In the first half of semester I think I was drinking nearly every day … Everybody always wanted to go to the pub, and there were flat parties every night, and lots of clubs to try out in town. For a while our nights would follow a general pattern of going to the  campus bar or someone’s apartment for predrinks, then going to the trashy on-campus club, the ‘LCR’ (no idea what that stands for) or a flat party and meeting someone who would invite a small group of people back to their flat to continue partying. Once this resulted in being in some guy’s room with four or five other people next to a gigantic pile of prescription drugs. That was weird. I think we were partying so much at first because only international students and first years really live on campus at UEA, and both of those groups are prone to drink quite a lot.
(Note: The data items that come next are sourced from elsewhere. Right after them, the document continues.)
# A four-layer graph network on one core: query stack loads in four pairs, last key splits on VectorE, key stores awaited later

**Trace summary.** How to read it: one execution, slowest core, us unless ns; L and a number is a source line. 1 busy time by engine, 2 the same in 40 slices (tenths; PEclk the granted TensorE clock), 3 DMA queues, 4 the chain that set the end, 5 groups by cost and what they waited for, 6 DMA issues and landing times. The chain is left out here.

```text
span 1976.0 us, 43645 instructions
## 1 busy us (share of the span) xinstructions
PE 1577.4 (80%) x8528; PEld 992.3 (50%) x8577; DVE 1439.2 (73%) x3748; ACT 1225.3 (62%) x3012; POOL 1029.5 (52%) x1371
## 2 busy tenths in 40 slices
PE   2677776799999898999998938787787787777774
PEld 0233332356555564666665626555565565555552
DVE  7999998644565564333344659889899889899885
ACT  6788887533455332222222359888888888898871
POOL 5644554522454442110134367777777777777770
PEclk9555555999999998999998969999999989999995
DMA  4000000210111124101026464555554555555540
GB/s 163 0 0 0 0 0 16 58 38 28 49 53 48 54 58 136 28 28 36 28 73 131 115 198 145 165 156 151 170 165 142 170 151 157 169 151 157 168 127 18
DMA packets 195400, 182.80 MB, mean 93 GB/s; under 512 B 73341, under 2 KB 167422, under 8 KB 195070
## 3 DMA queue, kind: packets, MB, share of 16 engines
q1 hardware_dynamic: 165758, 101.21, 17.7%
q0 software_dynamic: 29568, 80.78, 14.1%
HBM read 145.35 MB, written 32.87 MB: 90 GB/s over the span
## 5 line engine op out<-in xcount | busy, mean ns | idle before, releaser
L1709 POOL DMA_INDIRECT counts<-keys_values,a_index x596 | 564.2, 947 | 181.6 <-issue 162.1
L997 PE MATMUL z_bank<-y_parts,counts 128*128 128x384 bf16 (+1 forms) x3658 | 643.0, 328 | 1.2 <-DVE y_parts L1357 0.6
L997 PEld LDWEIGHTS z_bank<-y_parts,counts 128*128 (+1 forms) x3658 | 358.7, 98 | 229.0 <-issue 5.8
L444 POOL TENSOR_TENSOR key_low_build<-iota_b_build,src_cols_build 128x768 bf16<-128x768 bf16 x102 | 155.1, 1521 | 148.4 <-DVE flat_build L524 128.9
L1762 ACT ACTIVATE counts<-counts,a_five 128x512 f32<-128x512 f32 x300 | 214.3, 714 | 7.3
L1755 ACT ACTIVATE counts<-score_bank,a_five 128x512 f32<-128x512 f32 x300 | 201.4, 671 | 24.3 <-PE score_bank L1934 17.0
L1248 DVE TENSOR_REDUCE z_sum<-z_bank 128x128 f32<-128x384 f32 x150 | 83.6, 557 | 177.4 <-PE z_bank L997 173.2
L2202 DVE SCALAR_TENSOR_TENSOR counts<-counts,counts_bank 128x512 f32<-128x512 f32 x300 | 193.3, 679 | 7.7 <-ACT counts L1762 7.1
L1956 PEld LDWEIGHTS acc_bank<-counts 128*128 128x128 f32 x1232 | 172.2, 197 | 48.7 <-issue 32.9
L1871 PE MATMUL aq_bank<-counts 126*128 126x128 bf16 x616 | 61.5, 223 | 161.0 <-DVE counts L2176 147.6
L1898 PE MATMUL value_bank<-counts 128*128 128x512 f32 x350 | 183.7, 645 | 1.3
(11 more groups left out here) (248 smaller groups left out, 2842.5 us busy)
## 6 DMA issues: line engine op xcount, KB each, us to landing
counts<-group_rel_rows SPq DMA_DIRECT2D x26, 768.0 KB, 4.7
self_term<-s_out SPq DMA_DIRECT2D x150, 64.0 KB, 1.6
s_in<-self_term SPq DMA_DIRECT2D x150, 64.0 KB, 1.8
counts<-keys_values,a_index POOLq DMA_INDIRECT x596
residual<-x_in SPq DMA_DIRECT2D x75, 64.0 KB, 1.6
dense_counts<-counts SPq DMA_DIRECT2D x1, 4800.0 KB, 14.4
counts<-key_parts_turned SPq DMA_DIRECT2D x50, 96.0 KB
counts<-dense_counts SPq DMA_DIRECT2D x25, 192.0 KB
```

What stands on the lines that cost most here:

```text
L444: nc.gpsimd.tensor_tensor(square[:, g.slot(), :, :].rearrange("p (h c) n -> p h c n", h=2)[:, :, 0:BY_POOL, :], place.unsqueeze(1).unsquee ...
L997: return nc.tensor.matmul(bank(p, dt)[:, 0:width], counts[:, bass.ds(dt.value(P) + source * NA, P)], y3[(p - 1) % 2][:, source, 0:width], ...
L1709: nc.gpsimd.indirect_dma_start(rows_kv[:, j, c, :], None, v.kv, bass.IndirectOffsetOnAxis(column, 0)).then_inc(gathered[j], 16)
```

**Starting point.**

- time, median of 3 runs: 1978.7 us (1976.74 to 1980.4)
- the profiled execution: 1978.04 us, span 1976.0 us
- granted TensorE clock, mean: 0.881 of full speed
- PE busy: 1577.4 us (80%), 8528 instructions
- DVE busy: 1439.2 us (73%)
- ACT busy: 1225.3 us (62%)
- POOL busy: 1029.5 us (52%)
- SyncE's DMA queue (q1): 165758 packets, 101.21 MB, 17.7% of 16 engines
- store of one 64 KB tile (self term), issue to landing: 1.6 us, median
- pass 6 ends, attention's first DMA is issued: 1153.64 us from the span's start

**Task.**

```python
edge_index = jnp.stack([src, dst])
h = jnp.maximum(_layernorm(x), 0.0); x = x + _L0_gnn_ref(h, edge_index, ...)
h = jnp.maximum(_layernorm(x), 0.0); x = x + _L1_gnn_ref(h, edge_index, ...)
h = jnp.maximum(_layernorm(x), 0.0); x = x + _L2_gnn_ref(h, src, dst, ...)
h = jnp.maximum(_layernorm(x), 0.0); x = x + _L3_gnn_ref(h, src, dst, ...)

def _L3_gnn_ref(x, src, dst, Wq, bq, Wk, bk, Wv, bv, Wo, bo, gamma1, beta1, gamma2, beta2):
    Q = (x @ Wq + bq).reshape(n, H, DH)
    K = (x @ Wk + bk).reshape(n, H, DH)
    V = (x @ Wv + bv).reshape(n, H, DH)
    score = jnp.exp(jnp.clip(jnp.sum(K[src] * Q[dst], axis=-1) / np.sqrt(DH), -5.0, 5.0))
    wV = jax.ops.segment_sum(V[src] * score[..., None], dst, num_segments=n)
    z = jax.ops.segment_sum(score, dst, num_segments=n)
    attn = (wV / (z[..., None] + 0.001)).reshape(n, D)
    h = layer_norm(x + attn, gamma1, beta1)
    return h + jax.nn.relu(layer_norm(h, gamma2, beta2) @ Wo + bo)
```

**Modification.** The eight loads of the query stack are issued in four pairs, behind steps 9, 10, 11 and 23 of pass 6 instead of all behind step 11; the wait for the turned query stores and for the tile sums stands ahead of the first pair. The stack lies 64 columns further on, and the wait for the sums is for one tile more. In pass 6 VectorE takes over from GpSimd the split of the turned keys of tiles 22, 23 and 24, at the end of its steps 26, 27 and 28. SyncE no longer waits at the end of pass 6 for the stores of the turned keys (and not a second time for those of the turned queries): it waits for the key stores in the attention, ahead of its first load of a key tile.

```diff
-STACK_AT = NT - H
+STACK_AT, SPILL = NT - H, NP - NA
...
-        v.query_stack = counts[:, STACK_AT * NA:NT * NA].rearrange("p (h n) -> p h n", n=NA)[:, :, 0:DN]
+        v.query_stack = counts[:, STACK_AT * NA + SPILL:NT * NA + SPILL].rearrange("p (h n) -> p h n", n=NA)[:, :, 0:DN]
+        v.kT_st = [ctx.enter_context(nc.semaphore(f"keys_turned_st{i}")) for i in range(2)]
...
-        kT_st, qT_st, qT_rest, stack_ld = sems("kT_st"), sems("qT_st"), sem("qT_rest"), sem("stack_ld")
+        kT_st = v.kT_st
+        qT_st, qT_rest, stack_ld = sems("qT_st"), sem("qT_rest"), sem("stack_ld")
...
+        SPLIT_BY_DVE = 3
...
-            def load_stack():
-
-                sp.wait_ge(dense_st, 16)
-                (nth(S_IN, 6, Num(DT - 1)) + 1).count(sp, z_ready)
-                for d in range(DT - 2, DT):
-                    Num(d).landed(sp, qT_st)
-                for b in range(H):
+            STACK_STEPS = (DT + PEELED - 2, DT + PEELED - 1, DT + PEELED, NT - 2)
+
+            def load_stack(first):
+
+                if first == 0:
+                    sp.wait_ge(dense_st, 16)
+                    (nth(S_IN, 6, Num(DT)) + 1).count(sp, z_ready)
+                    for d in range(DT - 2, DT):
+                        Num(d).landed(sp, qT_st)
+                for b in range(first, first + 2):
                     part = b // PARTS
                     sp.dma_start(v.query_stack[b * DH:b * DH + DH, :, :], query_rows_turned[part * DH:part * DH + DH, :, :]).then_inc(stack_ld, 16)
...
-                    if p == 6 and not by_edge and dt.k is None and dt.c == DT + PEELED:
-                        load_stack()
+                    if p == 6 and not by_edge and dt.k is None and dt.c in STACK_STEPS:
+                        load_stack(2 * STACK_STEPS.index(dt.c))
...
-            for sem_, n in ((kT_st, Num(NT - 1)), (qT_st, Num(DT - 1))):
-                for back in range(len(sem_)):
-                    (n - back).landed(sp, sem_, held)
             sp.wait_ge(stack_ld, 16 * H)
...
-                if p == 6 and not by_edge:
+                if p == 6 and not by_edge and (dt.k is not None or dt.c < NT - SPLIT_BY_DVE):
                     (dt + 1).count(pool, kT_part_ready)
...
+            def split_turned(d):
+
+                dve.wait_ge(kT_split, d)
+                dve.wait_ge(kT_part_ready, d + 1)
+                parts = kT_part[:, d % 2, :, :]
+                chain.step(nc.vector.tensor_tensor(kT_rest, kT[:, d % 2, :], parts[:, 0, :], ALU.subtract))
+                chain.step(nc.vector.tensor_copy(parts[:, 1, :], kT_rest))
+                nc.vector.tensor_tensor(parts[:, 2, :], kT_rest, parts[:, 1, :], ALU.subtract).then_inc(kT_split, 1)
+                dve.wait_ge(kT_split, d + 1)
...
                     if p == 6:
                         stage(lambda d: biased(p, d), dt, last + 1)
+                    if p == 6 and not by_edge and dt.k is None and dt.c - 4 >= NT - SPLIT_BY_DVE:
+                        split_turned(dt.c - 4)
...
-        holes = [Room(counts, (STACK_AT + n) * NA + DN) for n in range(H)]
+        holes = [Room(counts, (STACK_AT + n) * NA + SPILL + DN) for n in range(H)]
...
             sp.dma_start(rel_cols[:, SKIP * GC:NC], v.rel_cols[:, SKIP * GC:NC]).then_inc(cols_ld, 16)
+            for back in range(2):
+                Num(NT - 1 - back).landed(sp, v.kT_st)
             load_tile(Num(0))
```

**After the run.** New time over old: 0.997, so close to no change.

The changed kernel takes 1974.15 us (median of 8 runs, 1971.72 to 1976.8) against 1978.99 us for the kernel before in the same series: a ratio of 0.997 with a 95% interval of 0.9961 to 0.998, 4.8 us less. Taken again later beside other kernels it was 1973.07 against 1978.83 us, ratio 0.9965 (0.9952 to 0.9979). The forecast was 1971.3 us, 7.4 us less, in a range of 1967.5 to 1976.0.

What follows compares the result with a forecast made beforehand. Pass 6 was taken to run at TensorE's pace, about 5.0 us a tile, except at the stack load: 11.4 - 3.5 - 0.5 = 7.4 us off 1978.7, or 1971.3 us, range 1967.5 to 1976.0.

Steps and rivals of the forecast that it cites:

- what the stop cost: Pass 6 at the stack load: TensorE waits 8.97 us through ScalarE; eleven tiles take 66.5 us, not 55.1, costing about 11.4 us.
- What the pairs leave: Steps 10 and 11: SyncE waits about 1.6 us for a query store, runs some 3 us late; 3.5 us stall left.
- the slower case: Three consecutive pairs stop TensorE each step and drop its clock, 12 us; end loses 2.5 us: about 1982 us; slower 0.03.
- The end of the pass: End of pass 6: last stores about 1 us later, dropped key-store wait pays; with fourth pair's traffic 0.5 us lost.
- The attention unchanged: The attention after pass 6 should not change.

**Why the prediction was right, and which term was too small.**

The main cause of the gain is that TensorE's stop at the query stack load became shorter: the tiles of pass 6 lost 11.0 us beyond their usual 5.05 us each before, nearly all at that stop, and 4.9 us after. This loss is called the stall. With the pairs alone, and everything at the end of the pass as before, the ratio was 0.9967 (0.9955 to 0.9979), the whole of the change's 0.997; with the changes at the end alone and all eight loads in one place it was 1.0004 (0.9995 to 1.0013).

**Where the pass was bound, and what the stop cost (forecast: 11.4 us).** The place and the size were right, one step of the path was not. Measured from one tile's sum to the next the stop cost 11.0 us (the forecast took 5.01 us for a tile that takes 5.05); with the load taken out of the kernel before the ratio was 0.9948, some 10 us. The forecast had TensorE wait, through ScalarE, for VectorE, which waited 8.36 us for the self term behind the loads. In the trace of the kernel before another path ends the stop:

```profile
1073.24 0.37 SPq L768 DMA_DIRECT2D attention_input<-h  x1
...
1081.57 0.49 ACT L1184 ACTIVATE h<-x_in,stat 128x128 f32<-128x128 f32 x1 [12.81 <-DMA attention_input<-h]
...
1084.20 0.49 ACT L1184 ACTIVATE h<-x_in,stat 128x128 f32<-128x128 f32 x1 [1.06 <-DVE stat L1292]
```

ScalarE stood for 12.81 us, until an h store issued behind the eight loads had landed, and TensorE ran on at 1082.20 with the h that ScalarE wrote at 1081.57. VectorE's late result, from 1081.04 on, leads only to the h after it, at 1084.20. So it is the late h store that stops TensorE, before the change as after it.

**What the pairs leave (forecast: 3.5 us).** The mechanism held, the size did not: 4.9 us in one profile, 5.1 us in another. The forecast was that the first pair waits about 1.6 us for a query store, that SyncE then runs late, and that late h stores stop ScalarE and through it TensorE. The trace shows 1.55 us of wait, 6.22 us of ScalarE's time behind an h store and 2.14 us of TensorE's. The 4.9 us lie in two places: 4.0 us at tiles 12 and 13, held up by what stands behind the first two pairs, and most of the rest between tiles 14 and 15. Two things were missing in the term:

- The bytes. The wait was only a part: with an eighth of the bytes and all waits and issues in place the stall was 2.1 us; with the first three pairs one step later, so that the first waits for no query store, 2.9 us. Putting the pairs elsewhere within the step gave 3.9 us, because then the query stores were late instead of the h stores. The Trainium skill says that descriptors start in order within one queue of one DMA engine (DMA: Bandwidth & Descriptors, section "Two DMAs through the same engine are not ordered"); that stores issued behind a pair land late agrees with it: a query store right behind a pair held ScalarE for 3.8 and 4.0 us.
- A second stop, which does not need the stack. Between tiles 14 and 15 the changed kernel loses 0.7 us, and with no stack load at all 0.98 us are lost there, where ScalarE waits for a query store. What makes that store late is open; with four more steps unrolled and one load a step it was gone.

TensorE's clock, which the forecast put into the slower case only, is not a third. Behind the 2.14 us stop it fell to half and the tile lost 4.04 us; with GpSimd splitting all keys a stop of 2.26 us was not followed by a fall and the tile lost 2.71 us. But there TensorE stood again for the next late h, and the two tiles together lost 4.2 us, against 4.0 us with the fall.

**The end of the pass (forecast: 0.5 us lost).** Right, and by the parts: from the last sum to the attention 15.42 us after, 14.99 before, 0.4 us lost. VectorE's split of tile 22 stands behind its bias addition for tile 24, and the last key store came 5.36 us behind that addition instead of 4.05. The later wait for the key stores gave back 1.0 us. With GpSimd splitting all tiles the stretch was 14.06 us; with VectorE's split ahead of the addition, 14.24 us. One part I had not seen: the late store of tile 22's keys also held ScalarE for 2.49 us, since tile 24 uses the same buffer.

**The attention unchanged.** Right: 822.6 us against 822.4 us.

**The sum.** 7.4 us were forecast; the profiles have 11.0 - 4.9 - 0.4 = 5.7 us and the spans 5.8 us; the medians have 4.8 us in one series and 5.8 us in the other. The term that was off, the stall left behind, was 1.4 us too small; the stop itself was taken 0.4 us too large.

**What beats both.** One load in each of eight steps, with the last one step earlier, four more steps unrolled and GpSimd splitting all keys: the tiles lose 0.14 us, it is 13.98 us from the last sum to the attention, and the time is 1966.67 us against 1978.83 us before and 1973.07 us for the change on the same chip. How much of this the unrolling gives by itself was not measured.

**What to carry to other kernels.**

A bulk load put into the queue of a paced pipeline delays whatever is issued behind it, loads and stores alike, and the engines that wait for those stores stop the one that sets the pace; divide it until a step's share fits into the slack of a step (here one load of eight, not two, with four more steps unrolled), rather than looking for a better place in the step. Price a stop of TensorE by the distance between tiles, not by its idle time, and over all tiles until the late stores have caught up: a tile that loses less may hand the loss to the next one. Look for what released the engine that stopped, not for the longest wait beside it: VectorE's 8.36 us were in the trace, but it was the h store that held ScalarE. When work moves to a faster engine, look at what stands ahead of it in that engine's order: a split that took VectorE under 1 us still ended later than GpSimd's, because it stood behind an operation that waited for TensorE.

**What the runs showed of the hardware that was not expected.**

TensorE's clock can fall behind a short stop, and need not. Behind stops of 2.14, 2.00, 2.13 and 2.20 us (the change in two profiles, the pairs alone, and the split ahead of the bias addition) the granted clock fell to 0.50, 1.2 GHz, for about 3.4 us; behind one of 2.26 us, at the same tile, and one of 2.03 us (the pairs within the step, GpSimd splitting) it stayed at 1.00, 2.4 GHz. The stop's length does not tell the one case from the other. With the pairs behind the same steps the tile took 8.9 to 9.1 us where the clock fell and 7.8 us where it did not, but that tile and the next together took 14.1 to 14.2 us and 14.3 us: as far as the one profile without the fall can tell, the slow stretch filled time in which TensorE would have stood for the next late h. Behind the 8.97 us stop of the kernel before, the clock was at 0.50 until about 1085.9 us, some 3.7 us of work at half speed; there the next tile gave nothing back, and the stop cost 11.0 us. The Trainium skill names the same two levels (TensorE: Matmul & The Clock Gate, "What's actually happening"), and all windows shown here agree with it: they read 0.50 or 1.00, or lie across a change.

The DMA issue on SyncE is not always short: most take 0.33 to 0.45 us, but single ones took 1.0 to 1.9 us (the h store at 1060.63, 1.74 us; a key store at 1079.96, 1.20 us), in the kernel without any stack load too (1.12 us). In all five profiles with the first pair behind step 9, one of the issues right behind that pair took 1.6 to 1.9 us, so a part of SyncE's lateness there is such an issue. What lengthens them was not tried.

Unfortunately though, Suffolk terrace, ‘the party block’ got banned from having any parties this semester, just after we’d been told how legendary the parties of Tilly’s flat were.

At LCR (photo by Kelia Bergin)
And as testament to the trashiness of the LCR, there’s this Facebook group called ‘Get a Room‘, where people take photos of themselves with other people hooking up in the background. We contributed some ourselves:
 The LCR has themed nights every week, and on Commando night our local Creative Writing friends introduced us to ‘death punch’, a radioactive-green poison comprised of great quantities of vodka, energy drink and mixers, that makes you pretty hypo. Luckily I only sampled – my friends Rob, Sam and George on the other hand, had a pretty messy night:

Another time, post-LCR, we went MATTRESS SURFING on the apartment stairs, which is obviously SO FUN:
(Picture by Kate Crowell)
But while they love their death punch over here, they don’t drink goon … Thankfully there’s one brand of cheap cask wine stocked in the UFO (Union Food Outlet), although it’s a paltry three litres as opposed to the mighty five-litre juggernaut that is Berri Estates Fruity White. My American friend Sam and I brought a box to our other, English friend Kim’s house and she actually tried to pierce the sack with a knife because she was so unfamiliar with the concept. What do impoverished students drink if not a good old goon sunrise!?
We’ve been going to Kim’s a lot to watch Dollhouse and Diehard and, on Pancake Day, eat pancakes, which has been great. We’ve also been to see her boyfriend’s band, Late Arrivals Club, play a few gigs, and seen her reading poetry one night too.

(Photo by Kim Sherwood)

Walking those pretty Norwich streets.

 Late Arrivals Club at the Cinema City Bar.
Scrabble before the Late Arrivals Club gig at the Bicycle Shop.
Finding a wizard at Frank’s Bar.
The three ghosts of Checked Church (when Sam, Nick and I realised we were coincidentally all wearing the same pattern).
Kim’s poetry reading at the Norwich Arts Centre.
I met Kim one day after class when she, Sam and I happened to be the last three people in the room and got to talking about Joss Whedon, after which she invited us over to watch the abovementioned Dollhouse. The three of us, sometimes on our own and sometimes with other creative writers, frequently have discussions that go until ridiculous hours of the morning, solving all of the world’s ills through debate. It’s very satisfying. The other night we stayed till six in the morning, despite having class at eleven.
All this socialising has resulted in my perfection of my hangover breakfast – freezing cold iced mocha, freezing cold apple juice, and bacon, egg, cheese, barbecue sauce, tomato sauce, butter, and freshly ground salt and pepper on chewy white rolls. Oh God.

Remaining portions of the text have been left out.